*ASSIGNMENT*: Please reproduce every entry below without omitting a single line.

*GIVEN ENTRIES*:

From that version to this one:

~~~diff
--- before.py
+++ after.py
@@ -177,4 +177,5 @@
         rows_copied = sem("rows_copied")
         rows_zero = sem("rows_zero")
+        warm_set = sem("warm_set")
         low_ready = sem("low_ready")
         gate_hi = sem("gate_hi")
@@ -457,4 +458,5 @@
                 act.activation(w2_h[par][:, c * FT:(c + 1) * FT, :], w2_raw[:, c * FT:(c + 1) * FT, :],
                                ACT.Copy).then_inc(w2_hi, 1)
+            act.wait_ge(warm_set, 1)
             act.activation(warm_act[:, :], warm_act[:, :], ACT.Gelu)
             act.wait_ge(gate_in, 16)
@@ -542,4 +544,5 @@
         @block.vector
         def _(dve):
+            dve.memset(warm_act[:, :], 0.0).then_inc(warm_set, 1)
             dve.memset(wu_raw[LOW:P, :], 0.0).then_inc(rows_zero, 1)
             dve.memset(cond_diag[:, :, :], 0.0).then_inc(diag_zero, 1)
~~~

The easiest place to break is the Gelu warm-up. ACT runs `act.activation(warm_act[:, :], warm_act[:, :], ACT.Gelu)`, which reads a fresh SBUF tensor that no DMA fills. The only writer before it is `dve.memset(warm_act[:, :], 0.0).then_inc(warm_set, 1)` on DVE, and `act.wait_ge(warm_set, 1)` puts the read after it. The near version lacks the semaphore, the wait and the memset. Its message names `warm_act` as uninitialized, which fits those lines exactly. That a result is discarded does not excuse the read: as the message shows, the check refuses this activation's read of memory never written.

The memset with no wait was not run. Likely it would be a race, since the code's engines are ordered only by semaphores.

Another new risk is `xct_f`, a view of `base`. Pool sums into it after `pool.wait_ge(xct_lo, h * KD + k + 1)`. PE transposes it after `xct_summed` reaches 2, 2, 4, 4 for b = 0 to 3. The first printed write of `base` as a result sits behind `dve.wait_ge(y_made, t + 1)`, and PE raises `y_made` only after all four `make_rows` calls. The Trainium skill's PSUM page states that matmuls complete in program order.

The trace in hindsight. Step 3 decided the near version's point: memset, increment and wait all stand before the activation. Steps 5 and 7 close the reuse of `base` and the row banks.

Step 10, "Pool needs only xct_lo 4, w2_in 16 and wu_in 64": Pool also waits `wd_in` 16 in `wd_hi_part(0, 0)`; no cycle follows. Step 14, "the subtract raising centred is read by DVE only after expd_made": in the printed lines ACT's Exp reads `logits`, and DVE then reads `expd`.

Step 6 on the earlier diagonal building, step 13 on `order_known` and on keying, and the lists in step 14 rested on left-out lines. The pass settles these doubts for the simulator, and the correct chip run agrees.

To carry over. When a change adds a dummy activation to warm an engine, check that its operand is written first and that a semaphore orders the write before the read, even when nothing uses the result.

*YOUR SOLUTION*:
From that version to this one:

~~~diff
--- before.py
+++ after.py
@@ -177,4 +177,5 @@
         rows_copied = sem("rows_copied")
         rows_zero = sem("rows_zero")
+        warm_set = sem("warm_set")
         low_ready = sem("low_ready")
         gate_hi = sem("gate_hi")
@@ -457,4 +458,5 @@
                 act.activation(w2_h[par][:, c * FT:(c + 1) * FT, :], w2_raw[:, c * FT:(c + 1) * FT, :],
                                ACT.Copy).then_inc(w2_hi, 1)
+            act.wait_ge(warm_set, 1)
             act.activation(warm_act[:, :], warm_act[:, :], ACT.Gelu)
             act.wait_ge(gate_in, 16)
@@ -542,4 +544,5 @@
         @block.vector
         def _(dve):
+            dve.memset(warm_act[:, :], 0.0).then_inc(warm_set, 1)
             dve.memset(wu_raw[LOW:P, :], 0.0).then_inc(rows_zero, 1)
             dve.memset(cond_diag[:, :, :], 0.0).then_inc(diag_zero, 1)
~~~

The easiest place to break is the Gelu warm-up. ACT runs `act.activation(warm_act[:, :], warm_act[:, :], ACT.Gelu)`, which reads a fresh SBUF tensor that no DMA fills. The only writer before it is `dve.memset(warm_act[:, :], 0.0).then_inc(warm_set, 1)` on DVE, and `act.wait_ge(warm_set, 1)` puts the read after it. The near version lacks the semaphore, the wait and the memset. Its message names `warm_act` as uninitialized, which fits those lines exactly. That a result is discarded does not excuse the read: as the message shows, the check refuses this activation's read of memory never written.

The memset with no wait was not run. Likely it would be a race, since the code's engines are ordered only by semaphores.

Another new risk is `xct_f`, a view of `base`. Pool sums into it after `pool.wait_ge(xct_lo, h * KD + k + 1)`. PE transposes it after `xct_summed` reaches 2, 2, 4, 4 for b = 0 to 3. The first printed write of `base` as a result sits behind `dve.wait_ge(y_made, t + 1)`, and PE raises `y_made` only after all four `make_rows` calls. The Trainium skill's PSUM page states that matmuls complete in program order.

The trace in hindsight. Step 3 decided the near version's point: memset, increment and wait all stand before the activation. Steps 5 and 7 close the reuse of `base` and the row banks.

Step 10, "Pool needs only xct_lo 4, w2_in 16 and wu_in 64": Pool also waits `wd_in` 16 in `wd_hi_part(0, 0)`; no cycle follows. Step 14, "the subtract raising centred is read by DVE only after expd_made": in the printed lines ACT's Exp reads `logits`, and DVE then reads `expd`.

Step 6 on the earlier diagonal building, step 13 on `order_known` and on keying, and the lists in step 14 rested on left-out lines. The pass settles these doubts for the simulator, and the correct chip run agrees.

To carry over. When a change adds a dummy activation to warm an engine, check that its operand is written first and that a semaphore orders the write before the read, even when nothing uses the result.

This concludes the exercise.